Oral Corticosteroid
Pregnancy: Compatible for significant indications — crosses placenta minimally (prednisolone metabolised to inactive form by placenta); monitor for neonatal adrenal insufficiency
Prednisolone (Oral — General Medicine)
Brand names: Prednisolone (generic)
Adult dose
Dose: Inflammatory/autoimmune conditions: 30–60 mg OD initially (or as per condition-specific protocol). Reduce by 5–10 mg every 1–2 weeks when improving. Maintenance: lowest effective dose.
Route: Oral
Frequency: Once daily in the morning (with food)
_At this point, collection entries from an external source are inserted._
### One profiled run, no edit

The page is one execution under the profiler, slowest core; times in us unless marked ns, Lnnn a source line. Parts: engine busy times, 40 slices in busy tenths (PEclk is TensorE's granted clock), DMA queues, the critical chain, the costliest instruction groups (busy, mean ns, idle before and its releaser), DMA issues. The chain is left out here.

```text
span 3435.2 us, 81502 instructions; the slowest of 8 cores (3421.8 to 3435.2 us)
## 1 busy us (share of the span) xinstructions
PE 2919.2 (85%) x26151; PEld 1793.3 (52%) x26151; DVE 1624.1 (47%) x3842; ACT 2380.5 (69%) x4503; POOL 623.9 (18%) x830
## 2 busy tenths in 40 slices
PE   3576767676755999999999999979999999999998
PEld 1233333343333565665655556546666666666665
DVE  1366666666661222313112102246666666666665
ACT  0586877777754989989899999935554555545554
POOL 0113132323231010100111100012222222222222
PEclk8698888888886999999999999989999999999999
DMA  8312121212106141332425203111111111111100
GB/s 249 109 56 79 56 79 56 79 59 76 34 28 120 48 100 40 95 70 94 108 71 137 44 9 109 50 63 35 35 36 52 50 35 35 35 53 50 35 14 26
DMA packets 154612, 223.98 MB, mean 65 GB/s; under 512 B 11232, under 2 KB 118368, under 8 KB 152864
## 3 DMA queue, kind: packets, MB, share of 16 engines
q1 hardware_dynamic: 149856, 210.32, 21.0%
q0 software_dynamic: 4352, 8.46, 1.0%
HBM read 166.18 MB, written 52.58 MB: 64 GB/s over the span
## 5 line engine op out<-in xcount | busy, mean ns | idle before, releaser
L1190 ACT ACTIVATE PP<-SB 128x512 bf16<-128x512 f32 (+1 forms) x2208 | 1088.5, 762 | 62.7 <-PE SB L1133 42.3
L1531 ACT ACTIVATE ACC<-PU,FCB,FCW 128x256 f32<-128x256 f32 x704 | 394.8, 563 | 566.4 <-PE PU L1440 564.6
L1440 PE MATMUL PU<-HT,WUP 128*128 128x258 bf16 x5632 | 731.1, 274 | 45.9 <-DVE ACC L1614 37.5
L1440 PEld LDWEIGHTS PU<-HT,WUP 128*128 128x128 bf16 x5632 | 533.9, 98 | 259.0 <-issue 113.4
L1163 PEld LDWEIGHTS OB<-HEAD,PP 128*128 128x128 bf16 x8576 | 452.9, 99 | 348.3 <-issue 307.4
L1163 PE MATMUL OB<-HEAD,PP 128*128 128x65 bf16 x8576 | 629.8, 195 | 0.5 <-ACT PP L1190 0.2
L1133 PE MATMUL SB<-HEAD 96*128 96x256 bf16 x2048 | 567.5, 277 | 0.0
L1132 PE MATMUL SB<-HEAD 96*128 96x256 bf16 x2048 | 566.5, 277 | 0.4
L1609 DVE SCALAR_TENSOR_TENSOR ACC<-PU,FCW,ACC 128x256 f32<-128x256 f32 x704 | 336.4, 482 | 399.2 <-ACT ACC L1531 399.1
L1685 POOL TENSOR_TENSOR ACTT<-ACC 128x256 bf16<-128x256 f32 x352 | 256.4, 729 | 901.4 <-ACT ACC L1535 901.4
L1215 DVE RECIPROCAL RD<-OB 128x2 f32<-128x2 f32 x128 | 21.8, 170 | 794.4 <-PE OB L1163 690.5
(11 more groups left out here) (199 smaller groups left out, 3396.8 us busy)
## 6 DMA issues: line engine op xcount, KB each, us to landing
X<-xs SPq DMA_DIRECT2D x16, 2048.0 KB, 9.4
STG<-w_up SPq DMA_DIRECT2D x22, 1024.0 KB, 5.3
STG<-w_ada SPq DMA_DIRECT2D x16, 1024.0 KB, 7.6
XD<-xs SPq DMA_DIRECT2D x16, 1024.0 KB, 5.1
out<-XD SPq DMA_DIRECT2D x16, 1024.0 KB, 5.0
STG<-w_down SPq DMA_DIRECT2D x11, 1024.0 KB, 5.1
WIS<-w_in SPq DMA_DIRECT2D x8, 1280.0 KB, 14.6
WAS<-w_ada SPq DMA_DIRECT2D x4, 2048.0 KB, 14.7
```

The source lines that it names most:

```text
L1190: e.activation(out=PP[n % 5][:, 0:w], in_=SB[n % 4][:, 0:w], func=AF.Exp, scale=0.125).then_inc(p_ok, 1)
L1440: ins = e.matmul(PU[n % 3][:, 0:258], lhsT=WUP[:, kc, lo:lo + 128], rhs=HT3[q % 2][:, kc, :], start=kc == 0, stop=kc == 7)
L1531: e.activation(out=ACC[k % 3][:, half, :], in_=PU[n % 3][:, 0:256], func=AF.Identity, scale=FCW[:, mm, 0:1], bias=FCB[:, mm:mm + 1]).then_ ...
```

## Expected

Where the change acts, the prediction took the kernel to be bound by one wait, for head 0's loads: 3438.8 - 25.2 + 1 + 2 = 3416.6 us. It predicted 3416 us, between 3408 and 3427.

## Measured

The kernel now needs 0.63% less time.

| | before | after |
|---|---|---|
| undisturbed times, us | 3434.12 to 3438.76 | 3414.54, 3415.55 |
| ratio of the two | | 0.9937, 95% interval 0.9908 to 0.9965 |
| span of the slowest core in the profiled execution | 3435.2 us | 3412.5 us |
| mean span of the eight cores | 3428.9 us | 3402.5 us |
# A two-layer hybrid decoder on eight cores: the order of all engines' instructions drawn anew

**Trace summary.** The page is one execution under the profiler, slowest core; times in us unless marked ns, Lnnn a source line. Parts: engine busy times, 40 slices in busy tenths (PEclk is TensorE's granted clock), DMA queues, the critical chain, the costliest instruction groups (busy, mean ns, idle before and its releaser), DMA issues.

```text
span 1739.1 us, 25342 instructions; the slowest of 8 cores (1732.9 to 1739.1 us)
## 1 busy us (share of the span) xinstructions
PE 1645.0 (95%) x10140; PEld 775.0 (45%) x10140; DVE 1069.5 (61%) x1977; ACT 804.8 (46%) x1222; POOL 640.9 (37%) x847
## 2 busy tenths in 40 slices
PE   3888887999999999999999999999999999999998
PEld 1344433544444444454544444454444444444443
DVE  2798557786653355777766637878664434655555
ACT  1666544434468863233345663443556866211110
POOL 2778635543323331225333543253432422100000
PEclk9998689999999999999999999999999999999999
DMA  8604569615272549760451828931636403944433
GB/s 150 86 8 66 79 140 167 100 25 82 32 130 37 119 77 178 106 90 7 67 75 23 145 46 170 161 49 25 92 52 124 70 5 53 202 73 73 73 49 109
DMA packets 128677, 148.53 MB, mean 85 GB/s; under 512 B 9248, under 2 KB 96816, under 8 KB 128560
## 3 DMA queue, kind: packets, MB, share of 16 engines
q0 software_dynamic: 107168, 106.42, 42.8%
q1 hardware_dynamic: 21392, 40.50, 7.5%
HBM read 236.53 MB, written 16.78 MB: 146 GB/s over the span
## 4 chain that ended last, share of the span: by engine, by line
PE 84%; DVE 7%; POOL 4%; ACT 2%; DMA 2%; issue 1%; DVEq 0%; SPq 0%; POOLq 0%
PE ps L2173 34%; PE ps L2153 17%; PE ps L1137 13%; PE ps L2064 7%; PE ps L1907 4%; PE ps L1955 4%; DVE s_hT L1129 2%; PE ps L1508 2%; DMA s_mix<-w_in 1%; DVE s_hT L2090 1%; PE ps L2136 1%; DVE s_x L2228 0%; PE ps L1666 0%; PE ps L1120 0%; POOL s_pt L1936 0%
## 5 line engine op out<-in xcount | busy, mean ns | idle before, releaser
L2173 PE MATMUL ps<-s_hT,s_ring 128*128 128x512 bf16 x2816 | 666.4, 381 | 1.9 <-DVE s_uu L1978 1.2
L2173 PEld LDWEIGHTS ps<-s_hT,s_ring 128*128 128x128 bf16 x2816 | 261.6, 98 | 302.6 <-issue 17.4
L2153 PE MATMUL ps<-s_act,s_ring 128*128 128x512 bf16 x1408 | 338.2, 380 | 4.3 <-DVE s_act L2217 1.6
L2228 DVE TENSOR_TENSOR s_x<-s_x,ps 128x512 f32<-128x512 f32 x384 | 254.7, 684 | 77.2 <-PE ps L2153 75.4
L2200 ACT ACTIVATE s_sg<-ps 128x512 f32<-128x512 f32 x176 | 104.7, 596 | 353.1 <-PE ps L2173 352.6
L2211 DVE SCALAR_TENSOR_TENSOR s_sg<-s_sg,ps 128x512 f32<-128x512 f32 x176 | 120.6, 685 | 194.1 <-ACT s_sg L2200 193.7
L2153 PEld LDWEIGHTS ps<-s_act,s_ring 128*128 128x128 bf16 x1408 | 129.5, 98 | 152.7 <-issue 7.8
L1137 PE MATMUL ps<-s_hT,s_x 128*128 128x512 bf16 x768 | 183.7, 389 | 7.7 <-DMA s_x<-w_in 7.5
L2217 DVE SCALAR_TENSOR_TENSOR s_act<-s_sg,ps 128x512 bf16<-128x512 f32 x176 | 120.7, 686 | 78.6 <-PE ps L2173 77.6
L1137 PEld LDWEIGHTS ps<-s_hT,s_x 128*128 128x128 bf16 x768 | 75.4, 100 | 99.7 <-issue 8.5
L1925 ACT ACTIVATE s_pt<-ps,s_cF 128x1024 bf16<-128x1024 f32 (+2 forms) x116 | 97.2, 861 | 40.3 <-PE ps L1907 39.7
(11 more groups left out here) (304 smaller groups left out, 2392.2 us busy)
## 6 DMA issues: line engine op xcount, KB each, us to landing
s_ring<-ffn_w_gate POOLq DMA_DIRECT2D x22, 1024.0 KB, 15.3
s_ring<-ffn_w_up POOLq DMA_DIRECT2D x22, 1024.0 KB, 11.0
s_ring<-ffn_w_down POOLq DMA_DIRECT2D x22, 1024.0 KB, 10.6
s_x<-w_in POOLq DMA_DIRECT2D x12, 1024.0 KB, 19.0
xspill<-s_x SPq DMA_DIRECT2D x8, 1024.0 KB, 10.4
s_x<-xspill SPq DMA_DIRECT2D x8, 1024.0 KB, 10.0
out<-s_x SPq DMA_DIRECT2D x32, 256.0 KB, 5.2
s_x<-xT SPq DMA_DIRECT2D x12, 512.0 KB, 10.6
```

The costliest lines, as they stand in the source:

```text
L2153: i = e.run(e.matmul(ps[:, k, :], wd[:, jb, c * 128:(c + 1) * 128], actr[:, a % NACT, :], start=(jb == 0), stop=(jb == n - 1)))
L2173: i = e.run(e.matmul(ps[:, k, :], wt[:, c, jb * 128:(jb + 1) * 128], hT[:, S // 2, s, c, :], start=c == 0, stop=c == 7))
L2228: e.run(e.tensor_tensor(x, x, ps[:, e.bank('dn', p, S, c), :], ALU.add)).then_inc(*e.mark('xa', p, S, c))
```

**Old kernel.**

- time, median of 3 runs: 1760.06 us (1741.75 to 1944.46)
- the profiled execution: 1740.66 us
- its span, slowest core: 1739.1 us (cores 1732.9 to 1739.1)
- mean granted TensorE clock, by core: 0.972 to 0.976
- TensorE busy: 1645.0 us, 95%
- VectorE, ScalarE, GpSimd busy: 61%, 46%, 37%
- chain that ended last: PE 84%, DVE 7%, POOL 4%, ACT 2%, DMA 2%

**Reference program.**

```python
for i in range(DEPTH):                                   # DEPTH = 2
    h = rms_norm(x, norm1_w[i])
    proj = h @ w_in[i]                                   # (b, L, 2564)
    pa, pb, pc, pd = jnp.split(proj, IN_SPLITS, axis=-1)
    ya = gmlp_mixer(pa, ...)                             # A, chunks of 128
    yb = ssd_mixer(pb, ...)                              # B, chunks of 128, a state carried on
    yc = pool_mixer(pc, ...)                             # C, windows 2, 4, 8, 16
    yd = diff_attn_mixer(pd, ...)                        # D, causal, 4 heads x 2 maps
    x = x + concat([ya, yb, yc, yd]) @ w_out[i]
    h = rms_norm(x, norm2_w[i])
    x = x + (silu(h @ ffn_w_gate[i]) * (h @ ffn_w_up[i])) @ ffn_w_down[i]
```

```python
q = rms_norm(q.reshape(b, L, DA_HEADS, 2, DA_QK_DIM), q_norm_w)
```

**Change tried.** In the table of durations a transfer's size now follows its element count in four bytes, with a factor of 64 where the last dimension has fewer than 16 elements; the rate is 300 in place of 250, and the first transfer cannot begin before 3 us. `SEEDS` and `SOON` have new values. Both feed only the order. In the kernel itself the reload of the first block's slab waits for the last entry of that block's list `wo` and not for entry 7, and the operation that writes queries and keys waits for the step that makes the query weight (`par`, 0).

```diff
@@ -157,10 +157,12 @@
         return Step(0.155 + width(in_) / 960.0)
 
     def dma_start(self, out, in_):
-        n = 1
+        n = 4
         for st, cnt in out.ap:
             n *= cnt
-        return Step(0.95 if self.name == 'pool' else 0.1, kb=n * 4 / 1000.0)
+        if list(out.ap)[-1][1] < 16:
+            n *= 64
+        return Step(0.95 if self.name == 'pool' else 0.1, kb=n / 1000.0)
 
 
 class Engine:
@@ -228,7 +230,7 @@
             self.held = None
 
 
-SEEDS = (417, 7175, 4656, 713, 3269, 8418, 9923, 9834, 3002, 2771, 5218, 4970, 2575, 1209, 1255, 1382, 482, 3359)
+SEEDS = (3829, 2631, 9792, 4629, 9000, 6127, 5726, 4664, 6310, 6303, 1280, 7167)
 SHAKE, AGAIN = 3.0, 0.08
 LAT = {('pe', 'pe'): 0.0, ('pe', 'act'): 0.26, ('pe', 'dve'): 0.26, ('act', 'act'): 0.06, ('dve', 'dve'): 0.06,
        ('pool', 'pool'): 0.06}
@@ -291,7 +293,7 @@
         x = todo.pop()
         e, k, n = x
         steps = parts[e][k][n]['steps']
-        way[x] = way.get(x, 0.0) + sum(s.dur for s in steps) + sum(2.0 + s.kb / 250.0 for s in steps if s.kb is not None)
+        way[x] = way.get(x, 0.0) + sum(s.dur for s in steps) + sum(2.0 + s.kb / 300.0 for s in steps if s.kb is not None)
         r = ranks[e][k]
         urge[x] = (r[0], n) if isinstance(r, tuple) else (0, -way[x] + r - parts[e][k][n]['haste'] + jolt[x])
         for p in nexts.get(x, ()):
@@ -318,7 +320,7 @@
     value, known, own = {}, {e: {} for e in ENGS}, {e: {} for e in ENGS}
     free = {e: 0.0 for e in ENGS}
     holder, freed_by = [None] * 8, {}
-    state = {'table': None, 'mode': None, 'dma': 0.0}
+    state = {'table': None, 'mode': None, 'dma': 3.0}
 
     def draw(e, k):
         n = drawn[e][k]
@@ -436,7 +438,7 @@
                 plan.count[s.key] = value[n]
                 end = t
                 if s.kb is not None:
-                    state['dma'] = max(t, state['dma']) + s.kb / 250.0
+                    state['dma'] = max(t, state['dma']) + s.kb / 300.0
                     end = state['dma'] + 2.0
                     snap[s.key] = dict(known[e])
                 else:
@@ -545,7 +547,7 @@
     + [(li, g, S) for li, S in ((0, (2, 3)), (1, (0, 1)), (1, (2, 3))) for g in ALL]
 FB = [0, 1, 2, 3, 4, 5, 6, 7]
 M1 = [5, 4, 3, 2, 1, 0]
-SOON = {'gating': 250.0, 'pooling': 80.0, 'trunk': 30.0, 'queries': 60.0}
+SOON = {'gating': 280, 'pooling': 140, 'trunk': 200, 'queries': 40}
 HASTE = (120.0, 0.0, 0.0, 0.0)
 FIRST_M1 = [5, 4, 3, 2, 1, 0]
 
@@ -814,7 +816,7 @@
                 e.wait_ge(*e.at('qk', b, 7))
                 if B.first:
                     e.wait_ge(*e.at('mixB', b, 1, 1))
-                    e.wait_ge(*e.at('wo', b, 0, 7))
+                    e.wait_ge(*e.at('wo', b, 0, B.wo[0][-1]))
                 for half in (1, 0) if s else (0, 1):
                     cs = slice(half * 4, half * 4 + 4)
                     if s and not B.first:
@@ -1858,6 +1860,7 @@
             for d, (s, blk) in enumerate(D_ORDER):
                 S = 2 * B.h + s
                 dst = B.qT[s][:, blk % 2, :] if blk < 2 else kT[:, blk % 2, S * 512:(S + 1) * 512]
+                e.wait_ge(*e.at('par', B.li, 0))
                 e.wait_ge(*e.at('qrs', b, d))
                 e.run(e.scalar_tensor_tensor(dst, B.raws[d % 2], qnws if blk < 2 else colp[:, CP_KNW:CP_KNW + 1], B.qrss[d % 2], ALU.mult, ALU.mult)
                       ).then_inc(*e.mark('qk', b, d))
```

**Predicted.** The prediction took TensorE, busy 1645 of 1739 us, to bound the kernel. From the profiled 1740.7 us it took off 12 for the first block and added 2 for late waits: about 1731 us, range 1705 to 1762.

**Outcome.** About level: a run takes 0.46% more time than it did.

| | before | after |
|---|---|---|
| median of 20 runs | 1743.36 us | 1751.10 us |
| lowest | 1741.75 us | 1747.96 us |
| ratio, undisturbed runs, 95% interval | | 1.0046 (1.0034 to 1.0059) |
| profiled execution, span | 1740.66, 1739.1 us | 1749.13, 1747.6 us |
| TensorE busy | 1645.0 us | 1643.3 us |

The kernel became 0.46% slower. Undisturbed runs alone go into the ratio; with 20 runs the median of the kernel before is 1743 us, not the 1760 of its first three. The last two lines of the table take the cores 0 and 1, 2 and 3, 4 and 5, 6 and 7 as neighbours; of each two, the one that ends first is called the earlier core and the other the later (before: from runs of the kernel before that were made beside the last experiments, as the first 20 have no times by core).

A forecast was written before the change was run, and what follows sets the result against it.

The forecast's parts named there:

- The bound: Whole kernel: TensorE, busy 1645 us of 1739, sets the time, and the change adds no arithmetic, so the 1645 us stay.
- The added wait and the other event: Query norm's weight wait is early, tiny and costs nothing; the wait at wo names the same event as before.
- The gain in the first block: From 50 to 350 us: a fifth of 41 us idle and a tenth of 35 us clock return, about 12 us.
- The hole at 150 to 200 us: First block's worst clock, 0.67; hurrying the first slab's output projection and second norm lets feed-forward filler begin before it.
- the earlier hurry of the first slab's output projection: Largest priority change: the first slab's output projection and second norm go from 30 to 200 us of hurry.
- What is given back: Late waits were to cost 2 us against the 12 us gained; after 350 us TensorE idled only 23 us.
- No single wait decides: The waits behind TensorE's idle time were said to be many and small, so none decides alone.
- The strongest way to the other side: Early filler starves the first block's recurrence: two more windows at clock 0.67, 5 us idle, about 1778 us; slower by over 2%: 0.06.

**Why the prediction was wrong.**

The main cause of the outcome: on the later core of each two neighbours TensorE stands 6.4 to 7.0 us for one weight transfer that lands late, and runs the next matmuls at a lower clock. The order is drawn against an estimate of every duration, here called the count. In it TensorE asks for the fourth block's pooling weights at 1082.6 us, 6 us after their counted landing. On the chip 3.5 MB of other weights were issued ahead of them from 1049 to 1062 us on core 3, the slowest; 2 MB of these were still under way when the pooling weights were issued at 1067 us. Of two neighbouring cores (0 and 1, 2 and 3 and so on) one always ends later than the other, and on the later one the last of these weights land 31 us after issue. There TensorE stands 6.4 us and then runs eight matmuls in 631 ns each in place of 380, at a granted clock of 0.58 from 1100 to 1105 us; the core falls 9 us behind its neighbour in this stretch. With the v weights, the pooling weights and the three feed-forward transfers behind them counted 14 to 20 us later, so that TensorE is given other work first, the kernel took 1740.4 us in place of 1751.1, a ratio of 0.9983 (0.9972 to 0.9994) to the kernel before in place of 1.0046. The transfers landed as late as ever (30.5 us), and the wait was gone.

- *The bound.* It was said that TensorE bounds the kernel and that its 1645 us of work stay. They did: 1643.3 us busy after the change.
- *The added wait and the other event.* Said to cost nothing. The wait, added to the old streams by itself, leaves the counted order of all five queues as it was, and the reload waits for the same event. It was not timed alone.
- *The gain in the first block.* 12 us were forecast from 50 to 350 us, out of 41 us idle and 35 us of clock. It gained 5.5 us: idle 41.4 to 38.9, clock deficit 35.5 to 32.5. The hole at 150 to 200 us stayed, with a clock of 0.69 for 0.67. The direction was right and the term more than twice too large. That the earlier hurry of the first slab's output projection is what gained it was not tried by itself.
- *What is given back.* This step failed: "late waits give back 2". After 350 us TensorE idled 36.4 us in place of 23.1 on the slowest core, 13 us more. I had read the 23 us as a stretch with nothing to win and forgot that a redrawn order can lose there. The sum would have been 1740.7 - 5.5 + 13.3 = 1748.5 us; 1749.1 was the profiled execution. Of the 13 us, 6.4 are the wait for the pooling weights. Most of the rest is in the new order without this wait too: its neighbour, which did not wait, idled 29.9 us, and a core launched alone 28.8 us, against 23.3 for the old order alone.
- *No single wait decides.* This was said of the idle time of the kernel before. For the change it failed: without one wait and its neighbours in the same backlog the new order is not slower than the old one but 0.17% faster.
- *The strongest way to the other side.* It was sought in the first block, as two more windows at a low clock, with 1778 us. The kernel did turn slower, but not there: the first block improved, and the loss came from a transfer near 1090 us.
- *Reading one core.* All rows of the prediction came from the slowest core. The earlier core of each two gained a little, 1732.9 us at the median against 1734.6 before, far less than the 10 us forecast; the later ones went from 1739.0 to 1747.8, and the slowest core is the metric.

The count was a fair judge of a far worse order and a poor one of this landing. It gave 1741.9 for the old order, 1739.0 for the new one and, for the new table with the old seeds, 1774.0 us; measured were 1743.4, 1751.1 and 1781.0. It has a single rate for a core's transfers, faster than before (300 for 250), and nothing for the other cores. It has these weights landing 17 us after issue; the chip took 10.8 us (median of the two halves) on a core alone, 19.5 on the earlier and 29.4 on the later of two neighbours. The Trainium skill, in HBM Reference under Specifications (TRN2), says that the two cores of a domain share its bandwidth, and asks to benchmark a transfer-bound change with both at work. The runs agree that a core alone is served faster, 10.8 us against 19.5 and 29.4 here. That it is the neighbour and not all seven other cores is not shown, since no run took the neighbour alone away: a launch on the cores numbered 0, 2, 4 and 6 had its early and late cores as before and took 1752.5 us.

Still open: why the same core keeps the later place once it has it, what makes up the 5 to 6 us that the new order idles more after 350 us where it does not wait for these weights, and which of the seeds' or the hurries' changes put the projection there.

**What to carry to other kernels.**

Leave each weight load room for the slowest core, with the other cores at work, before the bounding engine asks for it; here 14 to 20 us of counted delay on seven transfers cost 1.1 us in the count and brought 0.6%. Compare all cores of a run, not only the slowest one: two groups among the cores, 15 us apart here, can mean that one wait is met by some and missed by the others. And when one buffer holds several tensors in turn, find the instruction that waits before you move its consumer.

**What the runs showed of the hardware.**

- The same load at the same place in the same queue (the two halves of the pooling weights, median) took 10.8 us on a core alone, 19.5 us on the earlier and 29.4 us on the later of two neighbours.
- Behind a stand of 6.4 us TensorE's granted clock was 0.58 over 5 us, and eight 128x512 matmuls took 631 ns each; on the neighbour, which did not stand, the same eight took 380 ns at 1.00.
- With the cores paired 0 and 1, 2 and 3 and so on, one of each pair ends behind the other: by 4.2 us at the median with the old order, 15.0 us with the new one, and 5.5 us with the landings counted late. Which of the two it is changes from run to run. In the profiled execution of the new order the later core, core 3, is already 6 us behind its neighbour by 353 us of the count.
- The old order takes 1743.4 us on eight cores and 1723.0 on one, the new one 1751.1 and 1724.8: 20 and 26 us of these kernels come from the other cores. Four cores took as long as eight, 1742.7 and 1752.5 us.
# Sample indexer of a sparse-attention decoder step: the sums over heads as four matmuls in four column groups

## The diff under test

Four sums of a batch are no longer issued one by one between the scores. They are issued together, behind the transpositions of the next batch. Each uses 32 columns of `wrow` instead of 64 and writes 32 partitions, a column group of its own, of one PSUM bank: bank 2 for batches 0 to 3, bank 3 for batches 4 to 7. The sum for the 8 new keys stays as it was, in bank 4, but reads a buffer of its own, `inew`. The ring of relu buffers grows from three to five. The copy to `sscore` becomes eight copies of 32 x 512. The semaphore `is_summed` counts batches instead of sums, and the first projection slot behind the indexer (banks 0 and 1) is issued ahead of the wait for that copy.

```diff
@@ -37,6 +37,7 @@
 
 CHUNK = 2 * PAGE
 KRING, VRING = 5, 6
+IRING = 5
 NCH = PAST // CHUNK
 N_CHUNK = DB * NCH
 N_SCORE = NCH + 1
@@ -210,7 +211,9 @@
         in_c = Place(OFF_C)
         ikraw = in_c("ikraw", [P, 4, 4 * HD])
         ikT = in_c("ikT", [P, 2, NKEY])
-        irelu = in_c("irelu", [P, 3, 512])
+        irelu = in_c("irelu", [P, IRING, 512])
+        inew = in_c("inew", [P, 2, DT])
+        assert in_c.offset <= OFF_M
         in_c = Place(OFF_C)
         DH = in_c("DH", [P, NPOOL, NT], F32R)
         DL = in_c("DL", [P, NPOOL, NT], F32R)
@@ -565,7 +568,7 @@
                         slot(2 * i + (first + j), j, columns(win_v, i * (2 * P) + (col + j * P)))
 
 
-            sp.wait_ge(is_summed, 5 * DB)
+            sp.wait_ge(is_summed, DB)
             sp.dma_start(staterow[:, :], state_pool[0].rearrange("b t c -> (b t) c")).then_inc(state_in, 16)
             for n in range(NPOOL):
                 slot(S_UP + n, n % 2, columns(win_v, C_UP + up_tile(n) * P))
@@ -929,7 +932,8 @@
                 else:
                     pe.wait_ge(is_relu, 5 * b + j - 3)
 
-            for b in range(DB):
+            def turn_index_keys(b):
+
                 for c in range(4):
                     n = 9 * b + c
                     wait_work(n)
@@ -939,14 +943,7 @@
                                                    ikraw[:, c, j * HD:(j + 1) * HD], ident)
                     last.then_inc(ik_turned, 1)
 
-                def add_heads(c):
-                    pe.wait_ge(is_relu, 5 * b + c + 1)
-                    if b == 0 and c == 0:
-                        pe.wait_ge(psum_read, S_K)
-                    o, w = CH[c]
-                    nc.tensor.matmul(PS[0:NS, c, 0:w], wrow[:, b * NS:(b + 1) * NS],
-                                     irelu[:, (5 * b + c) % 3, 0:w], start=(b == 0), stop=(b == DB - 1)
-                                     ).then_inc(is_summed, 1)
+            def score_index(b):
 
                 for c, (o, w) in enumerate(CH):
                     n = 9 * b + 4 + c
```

Max: 60–80 mg/day (acute high-dose); 5–15 mg/day maintenance
Always prescribe 'Prednisolone' — do not use 'steroids' alone on prescriptions. Prescribe with gastric protection (PPI) if at risk of peptic ulcer. Bone protection if >3 months use (bisphosphonate).
Paediatric dose
Dose: 1 mg/kg
Route: Oral
Frequency: OD–BD
Max: 60 mg/day
Concentration: 1 mg/mL or 5 mg/mL oral solution mg/ml
Asthma exacerbation: 1–2 mg/kg/day (max 40 mg) for 3–5 days. Nephrotic syndrome: 60 mg/m²/day or 2 mg/kg/day.
Dose adjustments
Renal
No dose adjustment required; may cause fluid retention in renal failure
Hepatic
Caution — increased risk of infection; active hepatitis is a relative contraindication without antiviral cover
Paediatric weight-based calculator
Asthma exacerbation: 1–2 mg/kg/day (max 40 mg) for 3–5 days. Nephrotic syndrome: 60 mg/m²/day or 2 mg/kg/day.
Clinical pearls
- Sick day rules: never suddenly stop after >3 weeks use — adrenal suppression. Reduce gradually.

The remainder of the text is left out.